Dihubungi Kontan.co.id, Direktur Komersial PGAS, Dilo Seno Widagdo menambahkan, rencana kenaikan harga gas mundur dari jadwal lantaran terkendala masalah teknis. Namun dia enggan menjelaskan menyebut masalah teknis itu. Dilo hanya menegaskan, usulan kenaikan harga gas masih tetap berlaku, sehingga implementasinya hanya soal waktu.

Dilo memastikan, penundaan hanya berlaku sebulan sebagai bentuk relaksasi.

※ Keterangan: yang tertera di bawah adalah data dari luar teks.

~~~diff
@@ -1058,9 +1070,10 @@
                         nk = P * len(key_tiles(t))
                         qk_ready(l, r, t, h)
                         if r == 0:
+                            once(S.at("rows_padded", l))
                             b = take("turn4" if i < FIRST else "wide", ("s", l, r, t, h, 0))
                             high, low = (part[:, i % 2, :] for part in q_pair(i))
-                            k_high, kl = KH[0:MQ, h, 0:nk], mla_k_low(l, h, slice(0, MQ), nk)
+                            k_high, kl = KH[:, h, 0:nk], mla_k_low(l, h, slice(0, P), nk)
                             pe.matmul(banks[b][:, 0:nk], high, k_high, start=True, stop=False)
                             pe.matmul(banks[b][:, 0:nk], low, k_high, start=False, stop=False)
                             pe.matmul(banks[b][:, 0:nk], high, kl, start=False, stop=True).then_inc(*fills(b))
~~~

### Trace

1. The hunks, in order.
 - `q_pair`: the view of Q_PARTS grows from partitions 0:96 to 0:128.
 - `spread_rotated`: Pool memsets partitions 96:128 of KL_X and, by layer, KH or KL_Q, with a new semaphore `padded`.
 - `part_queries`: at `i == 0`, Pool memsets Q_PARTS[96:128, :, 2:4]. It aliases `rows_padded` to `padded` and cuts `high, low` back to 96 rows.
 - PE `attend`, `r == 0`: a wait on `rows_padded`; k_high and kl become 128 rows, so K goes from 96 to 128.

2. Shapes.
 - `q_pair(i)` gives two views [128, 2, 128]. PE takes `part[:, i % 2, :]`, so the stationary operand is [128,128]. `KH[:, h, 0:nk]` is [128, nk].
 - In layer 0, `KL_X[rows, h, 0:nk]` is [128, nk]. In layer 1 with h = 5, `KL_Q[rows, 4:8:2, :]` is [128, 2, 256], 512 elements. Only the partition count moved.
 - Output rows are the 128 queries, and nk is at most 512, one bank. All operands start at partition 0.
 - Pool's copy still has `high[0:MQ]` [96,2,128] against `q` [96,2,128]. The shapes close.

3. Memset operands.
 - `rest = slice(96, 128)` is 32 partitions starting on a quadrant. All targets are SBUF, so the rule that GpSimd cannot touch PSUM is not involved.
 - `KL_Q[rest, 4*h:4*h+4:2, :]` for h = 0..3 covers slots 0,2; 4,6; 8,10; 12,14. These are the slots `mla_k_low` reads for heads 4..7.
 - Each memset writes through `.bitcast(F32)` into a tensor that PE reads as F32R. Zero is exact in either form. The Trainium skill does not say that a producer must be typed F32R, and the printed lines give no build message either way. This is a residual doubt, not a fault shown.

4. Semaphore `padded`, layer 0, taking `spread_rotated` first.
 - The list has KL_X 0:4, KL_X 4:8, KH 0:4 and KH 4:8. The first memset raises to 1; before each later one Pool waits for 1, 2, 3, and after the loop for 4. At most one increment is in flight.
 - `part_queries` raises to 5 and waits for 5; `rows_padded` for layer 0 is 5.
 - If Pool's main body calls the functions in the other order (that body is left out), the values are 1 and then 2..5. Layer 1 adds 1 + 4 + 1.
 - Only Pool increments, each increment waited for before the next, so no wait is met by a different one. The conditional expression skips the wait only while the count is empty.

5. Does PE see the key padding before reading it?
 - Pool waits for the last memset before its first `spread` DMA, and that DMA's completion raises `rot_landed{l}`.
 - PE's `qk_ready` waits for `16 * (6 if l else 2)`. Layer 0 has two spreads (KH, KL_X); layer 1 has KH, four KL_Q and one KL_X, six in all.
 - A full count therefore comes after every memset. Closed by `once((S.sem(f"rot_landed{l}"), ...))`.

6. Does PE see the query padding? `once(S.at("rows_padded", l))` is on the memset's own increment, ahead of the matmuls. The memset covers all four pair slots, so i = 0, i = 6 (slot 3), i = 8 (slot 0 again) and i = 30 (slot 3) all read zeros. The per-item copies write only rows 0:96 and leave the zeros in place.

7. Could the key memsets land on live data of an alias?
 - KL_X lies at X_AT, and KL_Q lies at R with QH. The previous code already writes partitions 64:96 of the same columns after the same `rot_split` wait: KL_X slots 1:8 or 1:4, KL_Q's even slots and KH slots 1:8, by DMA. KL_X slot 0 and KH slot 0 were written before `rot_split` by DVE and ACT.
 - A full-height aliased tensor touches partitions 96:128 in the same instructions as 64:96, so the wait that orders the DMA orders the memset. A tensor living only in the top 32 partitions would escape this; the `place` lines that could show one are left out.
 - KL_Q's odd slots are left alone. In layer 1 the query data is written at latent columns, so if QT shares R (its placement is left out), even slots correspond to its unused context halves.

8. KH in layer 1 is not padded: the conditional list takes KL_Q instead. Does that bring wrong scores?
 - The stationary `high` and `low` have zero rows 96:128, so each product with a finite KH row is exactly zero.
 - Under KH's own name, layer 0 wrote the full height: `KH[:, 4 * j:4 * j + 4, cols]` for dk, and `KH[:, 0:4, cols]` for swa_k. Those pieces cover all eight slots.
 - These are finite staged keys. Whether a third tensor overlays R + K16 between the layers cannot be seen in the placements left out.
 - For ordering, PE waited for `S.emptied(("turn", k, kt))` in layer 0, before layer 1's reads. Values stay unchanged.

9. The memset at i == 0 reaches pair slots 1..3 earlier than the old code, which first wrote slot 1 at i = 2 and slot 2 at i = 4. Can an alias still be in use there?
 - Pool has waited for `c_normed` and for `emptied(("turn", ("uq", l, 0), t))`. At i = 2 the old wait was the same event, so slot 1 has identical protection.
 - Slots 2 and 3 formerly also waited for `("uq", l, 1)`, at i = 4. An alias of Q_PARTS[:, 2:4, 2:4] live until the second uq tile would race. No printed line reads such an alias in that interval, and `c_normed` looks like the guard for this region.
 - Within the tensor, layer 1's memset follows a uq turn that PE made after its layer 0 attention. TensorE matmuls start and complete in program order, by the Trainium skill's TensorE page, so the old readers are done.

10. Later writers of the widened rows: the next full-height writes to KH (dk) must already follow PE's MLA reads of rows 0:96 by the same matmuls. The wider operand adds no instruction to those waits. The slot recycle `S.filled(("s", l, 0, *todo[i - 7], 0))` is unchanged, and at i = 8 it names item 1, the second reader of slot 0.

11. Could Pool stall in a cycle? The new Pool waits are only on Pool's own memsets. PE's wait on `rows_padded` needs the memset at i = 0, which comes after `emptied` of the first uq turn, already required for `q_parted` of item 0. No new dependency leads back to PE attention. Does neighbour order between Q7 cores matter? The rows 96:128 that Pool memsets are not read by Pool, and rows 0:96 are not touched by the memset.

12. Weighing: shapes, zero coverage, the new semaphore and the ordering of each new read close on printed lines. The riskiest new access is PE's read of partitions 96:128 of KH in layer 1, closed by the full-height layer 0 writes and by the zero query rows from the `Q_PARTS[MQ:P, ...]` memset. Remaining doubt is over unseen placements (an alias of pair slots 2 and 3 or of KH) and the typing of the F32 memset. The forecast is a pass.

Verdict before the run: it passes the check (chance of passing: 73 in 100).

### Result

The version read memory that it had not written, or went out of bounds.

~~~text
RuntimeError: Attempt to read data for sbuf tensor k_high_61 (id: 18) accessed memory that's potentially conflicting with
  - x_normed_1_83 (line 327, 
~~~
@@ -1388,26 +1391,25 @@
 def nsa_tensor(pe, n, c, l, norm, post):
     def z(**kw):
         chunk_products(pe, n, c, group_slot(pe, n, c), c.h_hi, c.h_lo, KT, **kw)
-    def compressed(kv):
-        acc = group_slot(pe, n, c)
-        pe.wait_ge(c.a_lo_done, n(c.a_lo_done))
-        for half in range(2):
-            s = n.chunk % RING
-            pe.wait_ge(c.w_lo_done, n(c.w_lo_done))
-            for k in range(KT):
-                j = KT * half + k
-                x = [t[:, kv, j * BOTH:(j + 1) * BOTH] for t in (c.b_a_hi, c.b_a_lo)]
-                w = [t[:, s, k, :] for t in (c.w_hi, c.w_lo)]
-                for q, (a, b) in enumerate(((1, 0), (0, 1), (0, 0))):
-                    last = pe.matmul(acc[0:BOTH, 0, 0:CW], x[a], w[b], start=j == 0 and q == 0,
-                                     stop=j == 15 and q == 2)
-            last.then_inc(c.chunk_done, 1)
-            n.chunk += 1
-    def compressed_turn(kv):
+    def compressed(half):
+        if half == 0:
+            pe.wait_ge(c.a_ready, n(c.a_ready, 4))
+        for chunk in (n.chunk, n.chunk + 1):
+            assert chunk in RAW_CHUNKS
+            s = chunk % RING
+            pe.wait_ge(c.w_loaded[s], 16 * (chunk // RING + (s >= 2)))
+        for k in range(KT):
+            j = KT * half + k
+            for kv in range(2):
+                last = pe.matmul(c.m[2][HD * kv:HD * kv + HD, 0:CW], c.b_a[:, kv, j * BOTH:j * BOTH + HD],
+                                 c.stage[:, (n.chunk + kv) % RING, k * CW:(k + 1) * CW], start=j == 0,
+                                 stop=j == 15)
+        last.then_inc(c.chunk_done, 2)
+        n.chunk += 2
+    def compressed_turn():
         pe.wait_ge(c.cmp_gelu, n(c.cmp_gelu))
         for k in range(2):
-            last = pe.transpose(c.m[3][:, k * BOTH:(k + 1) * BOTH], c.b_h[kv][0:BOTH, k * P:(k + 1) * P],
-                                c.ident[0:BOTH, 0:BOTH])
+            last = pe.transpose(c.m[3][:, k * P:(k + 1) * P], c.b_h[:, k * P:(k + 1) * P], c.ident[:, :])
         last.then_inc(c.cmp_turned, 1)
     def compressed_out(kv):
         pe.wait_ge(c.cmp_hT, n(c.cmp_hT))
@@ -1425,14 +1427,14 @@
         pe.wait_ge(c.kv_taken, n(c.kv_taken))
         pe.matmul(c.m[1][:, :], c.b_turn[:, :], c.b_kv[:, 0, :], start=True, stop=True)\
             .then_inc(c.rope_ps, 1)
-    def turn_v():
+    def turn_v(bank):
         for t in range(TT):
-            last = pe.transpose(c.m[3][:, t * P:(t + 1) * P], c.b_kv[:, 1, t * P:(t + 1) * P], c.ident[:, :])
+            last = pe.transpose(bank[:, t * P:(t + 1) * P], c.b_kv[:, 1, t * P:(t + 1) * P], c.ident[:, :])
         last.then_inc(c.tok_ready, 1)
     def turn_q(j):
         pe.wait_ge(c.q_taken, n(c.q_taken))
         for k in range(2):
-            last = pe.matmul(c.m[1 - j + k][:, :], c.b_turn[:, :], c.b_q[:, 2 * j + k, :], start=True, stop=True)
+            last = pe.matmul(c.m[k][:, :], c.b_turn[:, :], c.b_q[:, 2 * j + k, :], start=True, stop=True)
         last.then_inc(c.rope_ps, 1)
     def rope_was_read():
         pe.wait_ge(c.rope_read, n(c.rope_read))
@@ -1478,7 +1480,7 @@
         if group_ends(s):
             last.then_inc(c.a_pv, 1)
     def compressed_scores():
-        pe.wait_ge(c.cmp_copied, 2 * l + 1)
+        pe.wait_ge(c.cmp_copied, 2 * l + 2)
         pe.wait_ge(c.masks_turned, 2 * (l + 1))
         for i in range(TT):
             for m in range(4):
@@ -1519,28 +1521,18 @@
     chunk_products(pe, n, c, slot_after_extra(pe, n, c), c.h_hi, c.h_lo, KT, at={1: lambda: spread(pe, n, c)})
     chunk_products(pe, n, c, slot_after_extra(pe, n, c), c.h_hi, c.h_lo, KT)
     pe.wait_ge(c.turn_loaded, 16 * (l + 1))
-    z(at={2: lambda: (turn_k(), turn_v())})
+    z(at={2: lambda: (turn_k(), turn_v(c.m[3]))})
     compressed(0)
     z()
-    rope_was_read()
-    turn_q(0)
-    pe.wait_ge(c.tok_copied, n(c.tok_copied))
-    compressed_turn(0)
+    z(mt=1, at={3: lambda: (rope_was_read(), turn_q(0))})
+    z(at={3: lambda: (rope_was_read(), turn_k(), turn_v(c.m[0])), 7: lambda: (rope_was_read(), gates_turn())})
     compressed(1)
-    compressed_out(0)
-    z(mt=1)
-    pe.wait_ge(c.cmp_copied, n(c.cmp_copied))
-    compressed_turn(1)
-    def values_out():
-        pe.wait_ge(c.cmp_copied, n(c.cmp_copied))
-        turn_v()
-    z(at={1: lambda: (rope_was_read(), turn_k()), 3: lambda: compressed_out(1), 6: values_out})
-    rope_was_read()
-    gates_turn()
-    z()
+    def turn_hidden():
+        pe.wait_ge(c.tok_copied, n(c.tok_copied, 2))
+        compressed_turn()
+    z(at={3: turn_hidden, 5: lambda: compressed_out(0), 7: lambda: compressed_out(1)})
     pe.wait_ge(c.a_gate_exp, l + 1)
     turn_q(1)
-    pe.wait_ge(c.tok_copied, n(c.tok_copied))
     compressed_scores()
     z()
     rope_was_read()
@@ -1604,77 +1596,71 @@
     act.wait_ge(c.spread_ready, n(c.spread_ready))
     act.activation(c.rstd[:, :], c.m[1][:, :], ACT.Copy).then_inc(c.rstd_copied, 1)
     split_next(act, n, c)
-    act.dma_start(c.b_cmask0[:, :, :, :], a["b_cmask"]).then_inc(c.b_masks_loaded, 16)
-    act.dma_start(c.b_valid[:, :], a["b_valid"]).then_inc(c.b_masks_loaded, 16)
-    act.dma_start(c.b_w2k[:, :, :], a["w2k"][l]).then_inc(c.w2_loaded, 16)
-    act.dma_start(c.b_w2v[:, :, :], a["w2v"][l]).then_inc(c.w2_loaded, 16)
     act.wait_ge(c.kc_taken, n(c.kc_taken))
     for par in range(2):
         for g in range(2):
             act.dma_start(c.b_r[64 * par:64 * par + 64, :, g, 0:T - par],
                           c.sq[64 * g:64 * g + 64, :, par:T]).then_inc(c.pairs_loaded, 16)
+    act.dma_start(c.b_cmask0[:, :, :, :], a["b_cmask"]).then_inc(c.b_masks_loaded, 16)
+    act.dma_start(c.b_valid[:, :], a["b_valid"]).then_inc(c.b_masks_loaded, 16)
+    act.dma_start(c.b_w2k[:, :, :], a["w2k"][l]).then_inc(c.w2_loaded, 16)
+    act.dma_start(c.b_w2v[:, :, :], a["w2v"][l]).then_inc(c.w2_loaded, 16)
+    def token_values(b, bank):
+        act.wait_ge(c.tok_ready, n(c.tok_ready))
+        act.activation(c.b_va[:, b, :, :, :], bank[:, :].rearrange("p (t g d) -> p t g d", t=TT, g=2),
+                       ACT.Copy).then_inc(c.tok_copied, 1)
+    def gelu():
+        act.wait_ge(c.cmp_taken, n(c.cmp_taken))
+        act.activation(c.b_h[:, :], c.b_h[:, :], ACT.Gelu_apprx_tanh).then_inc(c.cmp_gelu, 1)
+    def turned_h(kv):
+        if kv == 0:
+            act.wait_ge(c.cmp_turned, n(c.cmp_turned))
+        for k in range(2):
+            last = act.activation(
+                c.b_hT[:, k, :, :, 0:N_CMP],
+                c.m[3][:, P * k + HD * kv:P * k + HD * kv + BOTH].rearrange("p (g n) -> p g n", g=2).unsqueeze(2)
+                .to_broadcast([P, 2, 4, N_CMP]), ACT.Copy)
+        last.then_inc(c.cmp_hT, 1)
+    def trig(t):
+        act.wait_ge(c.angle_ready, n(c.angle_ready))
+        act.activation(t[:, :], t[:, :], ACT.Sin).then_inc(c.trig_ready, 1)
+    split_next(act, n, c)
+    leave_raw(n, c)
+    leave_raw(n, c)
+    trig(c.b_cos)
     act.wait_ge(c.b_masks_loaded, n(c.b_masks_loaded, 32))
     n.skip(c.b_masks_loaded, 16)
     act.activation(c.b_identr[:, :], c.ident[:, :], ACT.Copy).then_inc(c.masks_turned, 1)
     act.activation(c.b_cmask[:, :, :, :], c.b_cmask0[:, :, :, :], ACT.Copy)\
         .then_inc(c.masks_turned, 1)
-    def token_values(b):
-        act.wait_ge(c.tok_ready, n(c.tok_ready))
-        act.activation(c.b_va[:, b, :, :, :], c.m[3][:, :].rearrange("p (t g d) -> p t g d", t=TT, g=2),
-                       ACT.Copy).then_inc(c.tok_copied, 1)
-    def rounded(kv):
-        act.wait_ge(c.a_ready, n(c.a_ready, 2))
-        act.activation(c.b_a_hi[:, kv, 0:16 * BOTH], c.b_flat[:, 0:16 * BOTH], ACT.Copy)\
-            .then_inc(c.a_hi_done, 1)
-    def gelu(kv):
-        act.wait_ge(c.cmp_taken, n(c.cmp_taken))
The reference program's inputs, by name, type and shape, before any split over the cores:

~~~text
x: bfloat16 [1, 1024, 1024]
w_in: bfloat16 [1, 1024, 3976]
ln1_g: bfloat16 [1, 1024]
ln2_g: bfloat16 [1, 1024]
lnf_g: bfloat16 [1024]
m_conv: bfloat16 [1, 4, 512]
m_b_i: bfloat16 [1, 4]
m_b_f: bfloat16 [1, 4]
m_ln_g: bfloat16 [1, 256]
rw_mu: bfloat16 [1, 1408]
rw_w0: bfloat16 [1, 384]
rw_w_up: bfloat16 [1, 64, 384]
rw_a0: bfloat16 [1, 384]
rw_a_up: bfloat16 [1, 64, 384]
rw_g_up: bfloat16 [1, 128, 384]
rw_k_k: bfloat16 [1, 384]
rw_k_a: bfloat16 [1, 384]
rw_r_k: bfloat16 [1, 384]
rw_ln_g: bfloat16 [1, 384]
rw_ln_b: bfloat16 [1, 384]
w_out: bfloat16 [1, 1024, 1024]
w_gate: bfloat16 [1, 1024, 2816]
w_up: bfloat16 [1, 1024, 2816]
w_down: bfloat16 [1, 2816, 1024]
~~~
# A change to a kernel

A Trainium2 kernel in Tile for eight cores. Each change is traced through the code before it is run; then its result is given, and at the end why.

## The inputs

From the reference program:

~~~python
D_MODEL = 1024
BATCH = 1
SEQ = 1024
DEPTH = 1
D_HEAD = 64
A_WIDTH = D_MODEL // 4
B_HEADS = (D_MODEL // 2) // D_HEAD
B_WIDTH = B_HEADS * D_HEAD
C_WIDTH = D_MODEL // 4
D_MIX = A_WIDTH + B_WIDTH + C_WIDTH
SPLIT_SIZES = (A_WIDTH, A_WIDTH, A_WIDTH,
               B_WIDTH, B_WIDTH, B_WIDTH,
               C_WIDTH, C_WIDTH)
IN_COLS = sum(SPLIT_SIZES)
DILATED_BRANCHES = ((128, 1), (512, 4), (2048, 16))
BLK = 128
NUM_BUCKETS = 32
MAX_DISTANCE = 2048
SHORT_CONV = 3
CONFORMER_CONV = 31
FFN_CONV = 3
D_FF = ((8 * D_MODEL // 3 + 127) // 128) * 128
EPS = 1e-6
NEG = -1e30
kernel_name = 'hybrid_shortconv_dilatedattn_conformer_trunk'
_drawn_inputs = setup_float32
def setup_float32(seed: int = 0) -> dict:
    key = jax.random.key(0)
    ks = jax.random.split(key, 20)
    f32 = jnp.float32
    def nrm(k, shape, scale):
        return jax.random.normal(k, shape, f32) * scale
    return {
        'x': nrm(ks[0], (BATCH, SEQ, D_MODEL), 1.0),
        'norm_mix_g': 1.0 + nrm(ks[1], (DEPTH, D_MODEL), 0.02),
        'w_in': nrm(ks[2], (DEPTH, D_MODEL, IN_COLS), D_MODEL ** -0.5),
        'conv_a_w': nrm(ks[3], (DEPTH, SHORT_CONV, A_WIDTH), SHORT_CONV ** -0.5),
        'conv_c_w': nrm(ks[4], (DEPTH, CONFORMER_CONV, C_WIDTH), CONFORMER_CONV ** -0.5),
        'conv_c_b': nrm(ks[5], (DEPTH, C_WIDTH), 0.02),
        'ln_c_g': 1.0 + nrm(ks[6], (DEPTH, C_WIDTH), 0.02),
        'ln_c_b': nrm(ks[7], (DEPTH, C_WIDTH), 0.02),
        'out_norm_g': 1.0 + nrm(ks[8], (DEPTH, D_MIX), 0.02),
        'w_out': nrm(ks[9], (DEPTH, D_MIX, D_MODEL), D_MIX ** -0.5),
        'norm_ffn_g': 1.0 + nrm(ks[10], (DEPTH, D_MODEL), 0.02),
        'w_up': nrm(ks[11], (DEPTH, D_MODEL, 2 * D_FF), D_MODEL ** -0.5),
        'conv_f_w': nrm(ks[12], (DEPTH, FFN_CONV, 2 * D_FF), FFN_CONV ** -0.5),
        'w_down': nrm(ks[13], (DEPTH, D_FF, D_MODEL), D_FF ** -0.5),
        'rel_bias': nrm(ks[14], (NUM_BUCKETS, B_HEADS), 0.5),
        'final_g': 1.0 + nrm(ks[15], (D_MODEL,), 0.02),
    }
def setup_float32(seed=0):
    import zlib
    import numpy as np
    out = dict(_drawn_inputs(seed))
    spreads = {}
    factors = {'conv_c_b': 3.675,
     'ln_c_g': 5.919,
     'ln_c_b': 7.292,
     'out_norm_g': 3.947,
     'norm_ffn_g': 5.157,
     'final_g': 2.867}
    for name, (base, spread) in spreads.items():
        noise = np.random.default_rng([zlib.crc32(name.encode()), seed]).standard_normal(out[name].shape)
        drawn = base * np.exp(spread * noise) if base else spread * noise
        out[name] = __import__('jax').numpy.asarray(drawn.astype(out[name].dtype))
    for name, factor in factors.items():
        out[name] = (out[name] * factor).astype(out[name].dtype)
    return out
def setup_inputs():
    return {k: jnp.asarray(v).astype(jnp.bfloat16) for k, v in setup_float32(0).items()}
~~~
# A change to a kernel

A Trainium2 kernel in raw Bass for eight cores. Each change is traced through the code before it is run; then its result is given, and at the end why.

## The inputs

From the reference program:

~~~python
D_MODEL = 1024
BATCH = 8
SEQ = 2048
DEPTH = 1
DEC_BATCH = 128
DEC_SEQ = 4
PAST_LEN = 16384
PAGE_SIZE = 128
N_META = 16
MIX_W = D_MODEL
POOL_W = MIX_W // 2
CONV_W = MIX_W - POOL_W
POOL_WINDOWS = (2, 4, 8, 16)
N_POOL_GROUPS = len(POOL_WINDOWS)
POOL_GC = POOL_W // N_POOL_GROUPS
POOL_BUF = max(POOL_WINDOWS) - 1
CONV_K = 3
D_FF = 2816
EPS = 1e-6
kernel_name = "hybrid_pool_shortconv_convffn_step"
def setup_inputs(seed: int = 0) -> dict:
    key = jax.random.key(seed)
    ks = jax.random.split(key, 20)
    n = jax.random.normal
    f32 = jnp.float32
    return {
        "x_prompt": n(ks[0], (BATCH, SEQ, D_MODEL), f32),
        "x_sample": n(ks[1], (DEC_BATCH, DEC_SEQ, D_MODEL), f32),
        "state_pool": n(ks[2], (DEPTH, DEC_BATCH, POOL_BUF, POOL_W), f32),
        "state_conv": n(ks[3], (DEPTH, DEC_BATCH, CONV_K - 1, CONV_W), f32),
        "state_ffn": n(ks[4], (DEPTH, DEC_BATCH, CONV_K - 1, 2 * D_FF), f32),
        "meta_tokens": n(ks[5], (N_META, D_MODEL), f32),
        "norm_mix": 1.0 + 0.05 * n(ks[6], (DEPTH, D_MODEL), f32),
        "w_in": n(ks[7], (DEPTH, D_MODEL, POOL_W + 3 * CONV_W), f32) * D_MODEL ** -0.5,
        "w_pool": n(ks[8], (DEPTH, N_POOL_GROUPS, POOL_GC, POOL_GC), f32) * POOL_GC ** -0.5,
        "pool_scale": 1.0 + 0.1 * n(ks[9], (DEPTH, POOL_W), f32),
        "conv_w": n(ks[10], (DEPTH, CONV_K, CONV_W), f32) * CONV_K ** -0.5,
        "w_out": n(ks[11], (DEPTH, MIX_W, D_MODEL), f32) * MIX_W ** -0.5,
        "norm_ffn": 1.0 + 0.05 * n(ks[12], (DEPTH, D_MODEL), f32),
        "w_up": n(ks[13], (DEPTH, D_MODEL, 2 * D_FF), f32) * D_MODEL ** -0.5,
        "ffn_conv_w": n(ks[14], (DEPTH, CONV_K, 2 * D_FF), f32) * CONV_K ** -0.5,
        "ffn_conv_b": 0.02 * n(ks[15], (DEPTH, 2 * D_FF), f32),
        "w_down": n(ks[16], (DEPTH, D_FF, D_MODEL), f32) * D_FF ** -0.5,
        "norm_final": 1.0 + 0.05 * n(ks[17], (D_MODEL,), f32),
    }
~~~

Mengenai besaran kenaikan, manajemen PGAS mengatakan angkanya bervariasi sesuai segmen dan akan mereka bahas langsung dengan setiap pelanggan.

Sekretaris Perusahaan PGAS, Rachmat Hutama, menilai harga jual gas PGAS ke pelanggan akhir saat ini berkisar US$ 8 hingga US$ 10 per mmbtu. "Harga itu terbentuk dari berbagai sumber, baik gas sumur maupun LNG yang harganya jauh lebih tinggi," ungkap dia.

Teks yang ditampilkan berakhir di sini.